In each round, after you pay the fee, the die is rolled and you win ₹1.00 times the number of dots that appear on the face facing up. You may quit the game at any moment. How long should you play this game if you want to maximize your profit? What is the profit you expect to make?

Common divisors of sum and difference

Susam Pal — Sun, 03 Jun 2012 00:00:00 +0000

There are two numbers that are coprime to each other. What are the possible common positive divisors of their sum and the difference between them?

100 pirates and 1000 gold coins

Susam Pal — Sun, 27 May 2012 00:00:00 +0000

There are 100 pirates on a ship. They have distinct dates of birth. They find 1000 gold coins. They want to distribute the coins among themselves. The oldest pirate is supposed to propose a distribution of the coins, and then all the pirates, including himself, vote on whether the distribution is acceptable. If at least half of the pirates on the ship vote for it, the coins are distributed according to the proposed distribution. Otherwise, the oldest pirate who proposed the distribution is killed and thrown overboard, and the oldest among the remaining pirates makes a new proposal. This continues until a proposal is accepted.

Each pirate decides his vote after considering three factors. For each pirate, survival is the most important necessity. After ensuring survival, each pirate maximizes the number of coins he gets. He prefers to throw the oldest pirate overboard if it doesn't affect his survival and the maximum number of coins he gets.

Which pirate gets the greatest number of gold coins? How many coins does he get?

Behind a man there is a woman

Susam Pal — Sun, 20 May 2012 00:00:00 +0000

Imagine a queue consisting of men and women only. The first person in the queue is a man, and the last person is a woman. An autistic child refuses to believe that somewhere in the queue there is a woman directly behind a man. Fortunately, some teachers have succeeded in teaching him the principle of mathematical induction. Now, can you show the child, using mathematical induction only, that somewhere in the queue, directly behind a man there is a woman?

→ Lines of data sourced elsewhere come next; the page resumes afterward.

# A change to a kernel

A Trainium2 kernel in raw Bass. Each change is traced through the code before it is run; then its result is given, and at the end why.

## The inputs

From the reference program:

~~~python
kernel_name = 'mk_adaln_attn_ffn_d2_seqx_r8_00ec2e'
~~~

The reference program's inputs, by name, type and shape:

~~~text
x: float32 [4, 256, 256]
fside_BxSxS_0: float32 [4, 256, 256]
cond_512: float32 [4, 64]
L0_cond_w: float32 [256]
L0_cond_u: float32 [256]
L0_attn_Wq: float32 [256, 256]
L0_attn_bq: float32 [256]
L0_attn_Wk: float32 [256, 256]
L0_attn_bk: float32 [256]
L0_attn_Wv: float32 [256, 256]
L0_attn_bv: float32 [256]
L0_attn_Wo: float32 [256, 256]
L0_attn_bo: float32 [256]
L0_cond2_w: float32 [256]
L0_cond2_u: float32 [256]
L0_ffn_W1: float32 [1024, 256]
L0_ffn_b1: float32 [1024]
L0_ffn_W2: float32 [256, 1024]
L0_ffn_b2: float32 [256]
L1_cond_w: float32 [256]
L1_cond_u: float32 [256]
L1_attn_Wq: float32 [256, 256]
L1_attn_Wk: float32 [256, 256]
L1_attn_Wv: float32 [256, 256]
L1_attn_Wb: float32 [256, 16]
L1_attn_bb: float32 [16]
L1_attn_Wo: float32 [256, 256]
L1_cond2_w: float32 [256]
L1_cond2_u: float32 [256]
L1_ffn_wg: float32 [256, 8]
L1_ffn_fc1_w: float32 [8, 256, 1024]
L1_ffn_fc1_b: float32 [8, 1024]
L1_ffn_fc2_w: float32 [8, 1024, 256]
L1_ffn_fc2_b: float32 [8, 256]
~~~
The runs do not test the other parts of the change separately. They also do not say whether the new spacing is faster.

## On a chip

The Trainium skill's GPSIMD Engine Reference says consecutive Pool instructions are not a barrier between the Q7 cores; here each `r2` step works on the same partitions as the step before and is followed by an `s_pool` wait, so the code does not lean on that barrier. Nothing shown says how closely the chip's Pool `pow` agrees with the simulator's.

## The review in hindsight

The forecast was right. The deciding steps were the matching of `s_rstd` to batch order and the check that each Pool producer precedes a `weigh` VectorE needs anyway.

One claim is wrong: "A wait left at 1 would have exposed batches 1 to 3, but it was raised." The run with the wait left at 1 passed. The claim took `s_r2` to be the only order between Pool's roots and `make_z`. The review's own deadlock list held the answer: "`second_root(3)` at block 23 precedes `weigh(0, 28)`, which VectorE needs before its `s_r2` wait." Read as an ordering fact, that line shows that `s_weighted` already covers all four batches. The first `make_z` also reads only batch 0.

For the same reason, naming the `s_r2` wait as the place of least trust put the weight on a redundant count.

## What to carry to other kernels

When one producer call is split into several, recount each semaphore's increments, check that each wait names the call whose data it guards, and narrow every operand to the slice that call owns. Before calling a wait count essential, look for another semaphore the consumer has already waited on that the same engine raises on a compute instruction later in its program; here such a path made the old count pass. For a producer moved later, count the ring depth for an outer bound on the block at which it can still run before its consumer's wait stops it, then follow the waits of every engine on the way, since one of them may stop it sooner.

Two sequences of natural numbers

Susam Pal — Sun, 06 May 2012 00:00:00 +0000

There are two sequences of natural numbers. The first sequence consists of all natural numbers that do not contain a particular digit, in ascending order. The second sequence consists of all the remaining natural numbers in ascending order. Every natural number occurs exactly once in exactly one of the sequences.

How many terms are there in the first sequence such that each of those terms is greater than the corresponding term at the same position in the second sequence?

Powers of ten

Susam Pal — Sun, 29 Apr 2012 00:00:00 +0000

How many positive integers n are there such that \(10^{10^{10^{n}}} + 10^{10^{n}} + 10^{n} - 1\) is prime?